The Constitutional Court
On behalf of the United States
The Constitutional Court ruled the day 3. July 2000 on the proposal for the City Court
Brno, Czech Republic for annulment of the provision of Section 4a of the Act No. 237/1995 Coll., on salary and
other elements linked to the exercise of the functions of the representatives of the State
power and some State authorities and judges, as amended by law no 287/1997
The proposal is rejected.
The Constitutional Court has received 23 July. September 1999, design by the municipal court in Brno
repeal of Act No. 285/1997 Coll. supplementing Act No. 237/1995
Coll., on salary and other terms associated with the performance of the functions
representatives of State power and some State authorities and judges in
amended by Act No. 135/1996.
President of the Chamber. Eva Gottwaldová this acting for the municipal court
Brno pursuant to § 30 para. 3 of Act No. 182/1993 Coll., on the Constitutional Court, (hereinafter referred to
"the law on the Constitutional Court") said that pursuant to § 109 paragraph. 1 (b). (b))
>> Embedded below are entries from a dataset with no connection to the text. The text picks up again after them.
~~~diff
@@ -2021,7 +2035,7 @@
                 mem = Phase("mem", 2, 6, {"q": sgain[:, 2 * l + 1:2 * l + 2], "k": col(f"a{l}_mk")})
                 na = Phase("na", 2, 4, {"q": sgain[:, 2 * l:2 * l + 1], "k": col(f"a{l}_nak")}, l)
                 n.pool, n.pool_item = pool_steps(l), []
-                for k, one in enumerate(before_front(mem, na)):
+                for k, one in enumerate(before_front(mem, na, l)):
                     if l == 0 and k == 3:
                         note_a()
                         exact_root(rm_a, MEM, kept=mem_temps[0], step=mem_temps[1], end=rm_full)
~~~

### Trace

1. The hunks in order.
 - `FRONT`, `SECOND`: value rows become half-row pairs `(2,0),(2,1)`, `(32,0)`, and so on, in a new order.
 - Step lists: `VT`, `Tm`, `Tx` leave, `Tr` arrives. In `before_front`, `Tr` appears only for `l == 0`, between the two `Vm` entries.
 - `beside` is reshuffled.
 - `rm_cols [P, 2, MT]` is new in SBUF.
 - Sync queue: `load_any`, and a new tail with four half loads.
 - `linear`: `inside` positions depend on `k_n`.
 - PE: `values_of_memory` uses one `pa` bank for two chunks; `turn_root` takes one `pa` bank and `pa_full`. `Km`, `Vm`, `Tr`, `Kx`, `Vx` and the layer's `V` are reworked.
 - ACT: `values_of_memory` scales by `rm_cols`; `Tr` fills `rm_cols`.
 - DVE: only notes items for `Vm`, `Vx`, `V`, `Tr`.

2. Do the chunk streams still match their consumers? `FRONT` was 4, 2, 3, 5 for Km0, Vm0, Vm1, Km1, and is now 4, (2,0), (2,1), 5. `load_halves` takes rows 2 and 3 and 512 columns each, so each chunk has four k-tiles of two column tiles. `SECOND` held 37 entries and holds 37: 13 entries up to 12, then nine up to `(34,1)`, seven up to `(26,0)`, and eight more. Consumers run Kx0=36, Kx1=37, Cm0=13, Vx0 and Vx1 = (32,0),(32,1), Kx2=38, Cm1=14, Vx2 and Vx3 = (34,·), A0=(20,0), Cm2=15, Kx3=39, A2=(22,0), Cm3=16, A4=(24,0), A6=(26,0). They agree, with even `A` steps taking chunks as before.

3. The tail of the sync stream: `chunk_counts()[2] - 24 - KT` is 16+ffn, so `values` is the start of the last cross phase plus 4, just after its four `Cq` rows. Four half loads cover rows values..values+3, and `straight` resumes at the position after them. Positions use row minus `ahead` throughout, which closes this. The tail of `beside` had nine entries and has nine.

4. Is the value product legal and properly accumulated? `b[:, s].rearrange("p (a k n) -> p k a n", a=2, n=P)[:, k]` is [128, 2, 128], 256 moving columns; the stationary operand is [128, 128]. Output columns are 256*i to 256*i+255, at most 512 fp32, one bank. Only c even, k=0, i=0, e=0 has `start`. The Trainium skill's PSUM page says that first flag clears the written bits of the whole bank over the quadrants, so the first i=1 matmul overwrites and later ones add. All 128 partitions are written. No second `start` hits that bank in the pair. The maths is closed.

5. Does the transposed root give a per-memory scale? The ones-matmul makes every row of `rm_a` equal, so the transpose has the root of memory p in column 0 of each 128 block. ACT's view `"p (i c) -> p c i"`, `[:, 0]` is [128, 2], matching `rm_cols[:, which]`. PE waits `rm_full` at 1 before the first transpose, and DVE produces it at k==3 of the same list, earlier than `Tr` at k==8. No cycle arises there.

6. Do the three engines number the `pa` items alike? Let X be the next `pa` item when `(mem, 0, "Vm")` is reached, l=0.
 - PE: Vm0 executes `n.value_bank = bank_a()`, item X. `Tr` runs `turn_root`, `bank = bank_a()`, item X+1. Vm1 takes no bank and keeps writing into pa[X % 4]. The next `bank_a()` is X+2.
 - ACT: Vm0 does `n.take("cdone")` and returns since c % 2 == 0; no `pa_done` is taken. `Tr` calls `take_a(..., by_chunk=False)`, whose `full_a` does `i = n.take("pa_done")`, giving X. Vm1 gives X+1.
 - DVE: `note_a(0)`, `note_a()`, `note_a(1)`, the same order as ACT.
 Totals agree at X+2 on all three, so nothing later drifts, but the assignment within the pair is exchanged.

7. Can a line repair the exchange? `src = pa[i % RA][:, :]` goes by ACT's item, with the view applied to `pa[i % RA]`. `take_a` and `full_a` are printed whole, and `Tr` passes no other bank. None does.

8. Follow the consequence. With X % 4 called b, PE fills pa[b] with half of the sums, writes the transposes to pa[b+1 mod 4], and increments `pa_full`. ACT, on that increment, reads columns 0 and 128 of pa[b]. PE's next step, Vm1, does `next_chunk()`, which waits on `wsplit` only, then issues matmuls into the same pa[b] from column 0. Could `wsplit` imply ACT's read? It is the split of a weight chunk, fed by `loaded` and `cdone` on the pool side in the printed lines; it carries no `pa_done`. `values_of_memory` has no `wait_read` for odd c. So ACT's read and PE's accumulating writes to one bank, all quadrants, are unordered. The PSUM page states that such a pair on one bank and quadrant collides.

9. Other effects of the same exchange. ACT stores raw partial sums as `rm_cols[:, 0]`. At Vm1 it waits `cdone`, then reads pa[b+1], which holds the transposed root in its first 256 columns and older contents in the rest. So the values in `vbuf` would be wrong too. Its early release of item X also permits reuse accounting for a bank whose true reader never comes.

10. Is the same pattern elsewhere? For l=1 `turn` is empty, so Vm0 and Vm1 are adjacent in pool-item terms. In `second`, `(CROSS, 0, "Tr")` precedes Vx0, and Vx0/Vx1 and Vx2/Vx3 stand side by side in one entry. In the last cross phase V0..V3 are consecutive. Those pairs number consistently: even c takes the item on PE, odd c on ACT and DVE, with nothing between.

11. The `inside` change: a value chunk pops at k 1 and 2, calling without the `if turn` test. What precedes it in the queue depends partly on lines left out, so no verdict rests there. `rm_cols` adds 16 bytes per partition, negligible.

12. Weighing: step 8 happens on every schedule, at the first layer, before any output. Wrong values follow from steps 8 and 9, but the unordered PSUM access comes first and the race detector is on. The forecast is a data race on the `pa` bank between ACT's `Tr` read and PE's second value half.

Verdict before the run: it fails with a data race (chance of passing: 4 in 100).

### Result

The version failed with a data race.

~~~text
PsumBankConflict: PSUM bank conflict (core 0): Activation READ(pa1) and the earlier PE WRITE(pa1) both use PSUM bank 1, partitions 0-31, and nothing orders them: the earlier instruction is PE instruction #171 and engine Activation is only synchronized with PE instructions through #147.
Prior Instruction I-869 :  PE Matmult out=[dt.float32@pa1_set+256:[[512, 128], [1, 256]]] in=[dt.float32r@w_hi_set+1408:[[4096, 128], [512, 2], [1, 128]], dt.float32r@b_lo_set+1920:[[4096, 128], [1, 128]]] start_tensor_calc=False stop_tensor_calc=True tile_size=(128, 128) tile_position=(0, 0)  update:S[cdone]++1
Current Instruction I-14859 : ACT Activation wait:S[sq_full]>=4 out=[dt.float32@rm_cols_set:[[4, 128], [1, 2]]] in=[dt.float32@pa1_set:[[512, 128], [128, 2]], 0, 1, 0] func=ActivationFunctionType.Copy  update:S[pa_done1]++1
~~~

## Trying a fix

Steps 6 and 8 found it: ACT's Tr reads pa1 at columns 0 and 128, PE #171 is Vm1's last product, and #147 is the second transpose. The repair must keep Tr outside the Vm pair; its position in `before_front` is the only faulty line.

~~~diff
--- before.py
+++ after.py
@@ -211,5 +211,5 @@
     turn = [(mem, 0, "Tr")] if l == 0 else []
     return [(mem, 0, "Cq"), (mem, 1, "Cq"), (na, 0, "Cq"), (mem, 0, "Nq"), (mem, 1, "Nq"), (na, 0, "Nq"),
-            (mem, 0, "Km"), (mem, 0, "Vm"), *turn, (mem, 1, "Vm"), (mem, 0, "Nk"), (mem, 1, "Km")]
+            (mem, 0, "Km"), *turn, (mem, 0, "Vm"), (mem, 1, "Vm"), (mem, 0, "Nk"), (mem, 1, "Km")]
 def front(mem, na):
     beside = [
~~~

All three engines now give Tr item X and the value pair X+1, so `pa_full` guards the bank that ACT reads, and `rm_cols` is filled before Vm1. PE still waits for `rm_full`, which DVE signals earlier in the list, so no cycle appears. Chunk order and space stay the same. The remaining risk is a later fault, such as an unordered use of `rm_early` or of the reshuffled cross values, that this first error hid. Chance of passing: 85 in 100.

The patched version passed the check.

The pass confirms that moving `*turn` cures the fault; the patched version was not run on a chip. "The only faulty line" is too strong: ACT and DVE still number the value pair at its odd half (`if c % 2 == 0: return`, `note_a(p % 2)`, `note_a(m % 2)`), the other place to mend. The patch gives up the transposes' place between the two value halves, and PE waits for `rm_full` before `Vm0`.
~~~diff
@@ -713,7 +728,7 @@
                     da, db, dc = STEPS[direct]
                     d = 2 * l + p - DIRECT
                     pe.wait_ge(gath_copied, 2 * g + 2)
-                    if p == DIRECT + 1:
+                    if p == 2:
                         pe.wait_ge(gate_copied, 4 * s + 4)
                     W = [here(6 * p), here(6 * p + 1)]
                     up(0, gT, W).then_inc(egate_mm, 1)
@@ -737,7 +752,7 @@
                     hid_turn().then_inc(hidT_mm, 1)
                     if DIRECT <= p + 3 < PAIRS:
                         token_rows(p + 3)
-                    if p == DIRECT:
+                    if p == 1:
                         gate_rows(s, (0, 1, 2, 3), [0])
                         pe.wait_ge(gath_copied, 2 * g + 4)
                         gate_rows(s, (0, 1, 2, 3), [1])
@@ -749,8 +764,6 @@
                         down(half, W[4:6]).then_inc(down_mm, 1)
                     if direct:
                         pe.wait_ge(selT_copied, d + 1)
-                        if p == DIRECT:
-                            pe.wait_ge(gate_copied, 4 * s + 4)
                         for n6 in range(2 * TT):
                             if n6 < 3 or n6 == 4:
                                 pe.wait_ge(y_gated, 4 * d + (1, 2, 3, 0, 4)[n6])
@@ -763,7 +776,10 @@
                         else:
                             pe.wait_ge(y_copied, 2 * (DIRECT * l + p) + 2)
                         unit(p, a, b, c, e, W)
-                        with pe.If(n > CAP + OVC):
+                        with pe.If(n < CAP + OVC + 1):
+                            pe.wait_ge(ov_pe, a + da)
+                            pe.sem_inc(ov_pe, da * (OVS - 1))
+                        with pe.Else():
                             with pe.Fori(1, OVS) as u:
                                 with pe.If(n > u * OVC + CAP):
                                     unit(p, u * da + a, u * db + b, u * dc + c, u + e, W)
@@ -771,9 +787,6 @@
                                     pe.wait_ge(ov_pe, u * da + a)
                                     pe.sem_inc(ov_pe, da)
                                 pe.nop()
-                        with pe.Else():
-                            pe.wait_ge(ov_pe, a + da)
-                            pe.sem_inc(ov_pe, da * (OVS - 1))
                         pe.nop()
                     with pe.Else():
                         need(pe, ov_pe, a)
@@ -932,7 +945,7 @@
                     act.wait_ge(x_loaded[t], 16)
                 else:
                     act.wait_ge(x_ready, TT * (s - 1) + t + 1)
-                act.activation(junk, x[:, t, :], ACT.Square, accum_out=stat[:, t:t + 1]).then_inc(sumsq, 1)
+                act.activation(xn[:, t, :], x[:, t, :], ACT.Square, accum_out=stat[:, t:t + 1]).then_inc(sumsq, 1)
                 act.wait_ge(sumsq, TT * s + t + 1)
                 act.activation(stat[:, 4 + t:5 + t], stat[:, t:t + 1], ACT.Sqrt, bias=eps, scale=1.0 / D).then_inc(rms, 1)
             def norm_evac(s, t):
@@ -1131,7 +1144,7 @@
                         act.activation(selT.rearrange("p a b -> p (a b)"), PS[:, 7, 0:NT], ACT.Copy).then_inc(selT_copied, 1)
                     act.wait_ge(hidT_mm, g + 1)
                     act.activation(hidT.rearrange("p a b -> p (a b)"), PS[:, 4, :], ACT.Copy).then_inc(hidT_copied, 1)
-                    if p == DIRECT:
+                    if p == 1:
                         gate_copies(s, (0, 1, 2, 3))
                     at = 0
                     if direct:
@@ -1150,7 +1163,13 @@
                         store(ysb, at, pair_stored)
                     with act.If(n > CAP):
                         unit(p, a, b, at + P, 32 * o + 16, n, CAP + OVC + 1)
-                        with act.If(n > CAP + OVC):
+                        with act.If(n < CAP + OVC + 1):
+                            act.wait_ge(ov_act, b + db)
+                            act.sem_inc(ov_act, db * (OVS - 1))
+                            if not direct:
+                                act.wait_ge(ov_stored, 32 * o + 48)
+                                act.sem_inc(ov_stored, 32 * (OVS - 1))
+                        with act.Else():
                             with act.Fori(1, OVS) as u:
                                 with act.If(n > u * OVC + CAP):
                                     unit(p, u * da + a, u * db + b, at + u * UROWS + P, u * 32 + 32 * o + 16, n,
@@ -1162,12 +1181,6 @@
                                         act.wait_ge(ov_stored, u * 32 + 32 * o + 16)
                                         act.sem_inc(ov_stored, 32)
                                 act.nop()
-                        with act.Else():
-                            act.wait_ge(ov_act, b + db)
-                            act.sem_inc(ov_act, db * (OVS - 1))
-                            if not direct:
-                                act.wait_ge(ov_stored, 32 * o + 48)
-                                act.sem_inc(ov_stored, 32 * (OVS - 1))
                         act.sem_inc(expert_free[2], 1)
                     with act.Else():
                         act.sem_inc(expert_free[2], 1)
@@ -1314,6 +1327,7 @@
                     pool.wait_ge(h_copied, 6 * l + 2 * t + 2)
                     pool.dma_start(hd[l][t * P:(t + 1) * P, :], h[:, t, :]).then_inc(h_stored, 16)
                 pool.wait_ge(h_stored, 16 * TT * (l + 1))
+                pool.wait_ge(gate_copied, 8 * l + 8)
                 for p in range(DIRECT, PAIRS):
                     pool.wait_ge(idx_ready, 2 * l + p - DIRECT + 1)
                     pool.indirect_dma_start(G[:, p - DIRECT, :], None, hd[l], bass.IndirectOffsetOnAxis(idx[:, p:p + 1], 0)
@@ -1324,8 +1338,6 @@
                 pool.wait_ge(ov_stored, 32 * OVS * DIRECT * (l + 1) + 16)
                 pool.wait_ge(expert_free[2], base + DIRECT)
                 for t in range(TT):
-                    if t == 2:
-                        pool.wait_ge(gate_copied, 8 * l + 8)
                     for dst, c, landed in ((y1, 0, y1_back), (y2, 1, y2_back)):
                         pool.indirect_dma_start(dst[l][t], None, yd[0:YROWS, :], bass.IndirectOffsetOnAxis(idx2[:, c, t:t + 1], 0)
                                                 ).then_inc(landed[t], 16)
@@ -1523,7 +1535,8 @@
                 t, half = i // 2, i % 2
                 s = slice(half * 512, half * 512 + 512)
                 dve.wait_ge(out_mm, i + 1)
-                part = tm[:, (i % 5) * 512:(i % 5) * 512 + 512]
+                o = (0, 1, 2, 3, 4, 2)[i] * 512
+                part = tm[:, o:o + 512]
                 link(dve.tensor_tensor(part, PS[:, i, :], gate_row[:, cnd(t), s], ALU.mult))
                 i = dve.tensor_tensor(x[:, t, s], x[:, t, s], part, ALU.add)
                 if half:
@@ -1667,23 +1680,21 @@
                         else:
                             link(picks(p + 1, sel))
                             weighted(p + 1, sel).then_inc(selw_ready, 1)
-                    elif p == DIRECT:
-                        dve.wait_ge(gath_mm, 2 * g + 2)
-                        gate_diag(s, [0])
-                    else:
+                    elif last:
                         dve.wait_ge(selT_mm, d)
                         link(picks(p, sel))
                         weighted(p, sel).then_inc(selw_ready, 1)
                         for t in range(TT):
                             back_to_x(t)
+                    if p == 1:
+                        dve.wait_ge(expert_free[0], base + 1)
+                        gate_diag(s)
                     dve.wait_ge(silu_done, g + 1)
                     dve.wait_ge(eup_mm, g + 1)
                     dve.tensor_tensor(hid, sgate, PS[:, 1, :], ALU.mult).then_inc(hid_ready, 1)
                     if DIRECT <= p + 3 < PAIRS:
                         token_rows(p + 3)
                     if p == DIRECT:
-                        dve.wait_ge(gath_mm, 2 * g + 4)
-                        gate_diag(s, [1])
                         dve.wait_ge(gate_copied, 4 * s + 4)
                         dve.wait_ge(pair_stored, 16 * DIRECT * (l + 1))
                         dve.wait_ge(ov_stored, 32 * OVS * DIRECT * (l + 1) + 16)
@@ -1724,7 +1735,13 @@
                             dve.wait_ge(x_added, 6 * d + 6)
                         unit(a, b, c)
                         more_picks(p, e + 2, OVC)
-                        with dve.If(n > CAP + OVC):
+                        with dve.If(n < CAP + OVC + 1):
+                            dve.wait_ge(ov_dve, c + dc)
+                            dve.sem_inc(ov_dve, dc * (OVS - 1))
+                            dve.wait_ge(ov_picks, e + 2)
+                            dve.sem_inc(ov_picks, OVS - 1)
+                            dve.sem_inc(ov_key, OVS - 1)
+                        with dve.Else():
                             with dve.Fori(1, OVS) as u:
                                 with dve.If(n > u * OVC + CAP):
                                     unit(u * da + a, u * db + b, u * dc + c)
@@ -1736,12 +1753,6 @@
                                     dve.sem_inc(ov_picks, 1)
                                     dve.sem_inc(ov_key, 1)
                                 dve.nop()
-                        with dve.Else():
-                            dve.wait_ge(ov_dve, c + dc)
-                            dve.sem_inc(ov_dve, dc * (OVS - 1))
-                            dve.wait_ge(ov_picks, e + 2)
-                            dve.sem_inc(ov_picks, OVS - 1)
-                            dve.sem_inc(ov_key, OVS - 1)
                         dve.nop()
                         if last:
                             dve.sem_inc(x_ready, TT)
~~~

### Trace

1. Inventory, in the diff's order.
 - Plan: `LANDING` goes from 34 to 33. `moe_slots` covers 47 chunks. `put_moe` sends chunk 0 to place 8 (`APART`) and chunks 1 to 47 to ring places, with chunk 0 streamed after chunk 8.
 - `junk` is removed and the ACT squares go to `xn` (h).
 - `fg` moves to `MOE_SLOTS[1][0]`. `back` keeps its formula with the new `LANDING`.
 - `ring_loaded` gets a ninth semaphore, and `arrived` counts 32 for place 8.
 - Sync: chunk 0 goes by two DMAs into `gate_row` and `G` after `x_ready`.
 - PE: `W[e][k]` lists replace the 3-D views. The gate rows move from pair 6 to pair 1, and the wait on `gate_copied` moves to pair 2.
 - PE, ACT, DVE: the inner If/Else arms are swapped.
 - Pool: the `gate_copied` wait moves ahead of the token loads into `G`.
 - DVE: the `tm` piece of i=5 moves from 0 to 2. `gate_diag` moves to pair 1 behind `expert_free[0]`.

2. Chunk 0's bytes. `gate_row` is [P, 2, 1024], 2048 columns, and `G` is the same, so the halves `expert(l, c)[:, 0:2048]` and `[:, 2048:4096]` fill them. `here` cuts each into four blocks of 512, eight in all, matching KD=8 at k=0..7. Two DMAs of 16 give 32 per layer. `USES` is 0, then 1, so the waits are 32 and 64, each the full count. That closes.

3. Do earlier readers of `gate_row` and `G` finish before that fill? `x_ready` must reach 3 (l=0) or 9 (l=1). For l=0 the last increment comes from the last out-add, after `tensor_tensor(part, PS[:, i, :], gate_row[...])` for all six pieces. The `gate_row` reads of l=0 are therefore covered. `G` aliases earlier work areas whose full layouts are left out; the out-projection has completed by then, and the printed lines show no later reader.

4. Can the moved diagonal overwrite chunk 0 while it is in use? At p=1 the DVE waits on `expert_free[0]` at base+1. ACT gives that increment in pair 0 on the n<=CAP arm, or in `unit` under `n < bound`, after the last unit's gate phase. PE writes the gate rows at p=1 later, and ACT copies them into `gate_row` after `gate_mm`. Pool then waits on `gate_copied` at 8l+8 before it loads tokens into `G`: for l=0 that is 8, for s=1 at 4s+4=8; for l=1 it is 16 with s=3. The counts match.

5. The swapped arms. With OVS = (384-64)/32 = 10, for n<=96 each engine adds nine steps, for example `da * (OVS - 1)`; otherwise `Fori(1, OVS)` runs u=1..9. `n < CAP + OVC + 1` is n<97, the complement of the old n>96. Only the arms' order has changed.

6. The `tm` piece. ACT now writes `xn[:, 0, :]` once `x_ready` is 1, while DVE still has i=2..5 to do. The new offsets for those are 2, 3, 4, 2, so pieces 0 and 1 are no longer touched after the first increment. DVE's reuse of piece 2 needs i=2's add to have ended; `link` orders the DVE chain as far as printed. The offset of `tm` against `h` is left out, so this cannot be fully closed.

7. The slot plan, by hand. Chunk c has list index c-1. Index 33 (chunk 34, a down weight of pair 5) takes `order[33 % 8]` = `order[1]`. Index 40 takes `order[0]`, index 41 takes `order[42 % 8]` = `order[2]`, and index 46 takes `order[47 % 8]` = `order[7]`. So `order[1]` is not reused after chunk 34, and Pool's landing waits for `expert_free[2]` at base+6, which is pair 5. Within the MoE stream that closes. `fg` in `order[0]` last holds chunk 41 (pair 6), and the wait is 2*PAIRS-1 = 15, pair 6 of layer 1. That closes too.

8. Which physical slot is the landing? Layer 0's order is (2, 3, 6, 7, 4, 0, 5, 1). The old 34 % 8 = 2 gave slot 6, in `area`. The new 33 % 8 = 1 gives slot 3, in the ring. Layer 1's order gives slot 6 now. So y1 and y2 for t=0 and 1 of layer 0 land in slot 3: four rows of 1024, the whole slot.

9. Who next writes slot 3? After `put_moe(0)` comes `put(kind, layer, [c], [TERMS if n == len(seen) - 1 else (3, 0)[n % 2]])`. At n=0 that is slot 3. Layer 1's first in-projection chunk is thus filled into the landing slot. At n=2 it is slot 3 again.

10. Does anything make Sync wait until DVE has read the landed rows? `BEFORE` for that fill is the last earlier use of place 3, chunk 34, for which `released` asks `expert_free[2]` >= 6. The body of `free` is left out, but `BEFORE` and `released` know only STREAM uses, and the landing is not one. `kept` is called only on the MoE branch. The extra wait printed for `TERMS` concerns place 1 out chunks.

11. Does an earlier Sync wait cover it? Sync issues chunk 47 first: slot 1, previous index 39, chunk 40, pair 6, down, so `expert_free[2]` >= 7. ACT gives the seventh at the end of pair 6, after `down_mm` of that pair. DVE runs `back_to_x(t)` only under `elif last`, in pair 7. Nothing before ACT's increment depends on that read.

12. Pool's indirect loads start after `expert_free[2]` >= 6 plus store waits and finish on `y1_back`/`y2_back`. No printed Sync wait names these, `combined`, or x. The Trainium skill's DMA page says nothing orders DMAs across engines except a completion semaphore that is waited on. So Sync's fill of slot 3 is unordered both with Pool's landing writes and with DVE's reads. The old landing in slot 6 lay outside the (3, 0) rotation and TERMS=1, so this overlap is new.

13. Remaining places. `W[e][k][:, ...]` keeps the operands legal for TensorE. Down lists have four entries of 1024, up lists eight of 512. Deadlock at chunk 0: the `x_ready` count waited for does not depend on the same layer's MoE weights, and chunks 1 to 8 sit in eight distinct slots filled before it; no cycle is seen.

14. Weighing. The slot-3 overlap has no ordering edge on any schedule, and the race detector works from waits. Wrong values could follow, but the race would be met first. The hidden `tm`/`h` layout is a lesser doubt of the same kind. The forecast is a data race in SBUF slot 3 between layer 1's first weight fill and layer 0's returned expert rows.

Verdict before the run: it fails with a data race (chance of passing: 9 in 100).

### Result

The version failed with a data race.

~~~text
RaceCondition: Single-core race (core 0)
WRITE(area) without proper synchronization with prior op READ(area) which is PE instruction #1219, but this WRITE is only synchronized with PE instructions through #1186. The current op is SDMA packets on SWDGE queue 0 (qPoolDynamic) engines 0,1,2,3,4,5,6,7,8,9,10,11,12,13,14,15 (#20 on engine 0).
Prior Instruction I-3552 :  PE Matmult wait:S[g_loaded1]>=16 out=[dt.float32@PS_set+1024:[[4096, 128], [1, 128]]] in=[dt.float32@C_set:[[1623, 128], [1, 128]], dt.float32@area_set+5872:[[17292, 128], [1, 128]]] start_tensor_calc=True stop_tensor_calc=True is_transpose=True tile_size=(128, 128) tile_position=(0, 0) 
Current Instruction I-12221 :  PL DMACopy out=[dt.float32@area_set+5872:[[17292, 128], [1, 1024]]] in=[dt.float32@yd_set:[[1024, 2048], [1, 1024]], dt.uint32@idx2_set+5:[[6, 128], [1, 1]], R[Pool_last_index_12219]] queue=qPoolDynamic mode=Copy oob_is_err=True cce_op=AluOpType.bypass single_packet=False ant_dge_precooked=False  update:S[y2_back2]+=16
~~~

the second and third sentence of the code of civil procedure was interrupted by an action
judge of the Supreme Court demanding the payment of 62 000 CZK
Accessories, which should be paid in January 1998 as an additional
the salary for the second half of 1997, pursuant to section 4 of Act No. 237/1995 Coll. in
as a result of the amendment to the Act No. 283/1997 Coll., this amount shall be paid to him
He has not been on her claim.
The law, which should be used in solving the case, it is referred to in
the opinion of the applicant in breach of constitutional law, according to the article. 95 para. 2
The Constitution of the United States, has submitted a case after interruption of proceedings Constitutional
the Court. The municipal court in Brno, complains that the contested Law of its
retroaktivnost, which should result in a violation of the principle of legal certainty and the
the protection of the citizens ' confidence in the law. It is based on the claim of the plaintiff, that he
eligible for additional salary for the second half of 1997 when the conditions
set out in section 4, paragraph 4. 2 Act No. 237/1995 Coll. was already 29 June.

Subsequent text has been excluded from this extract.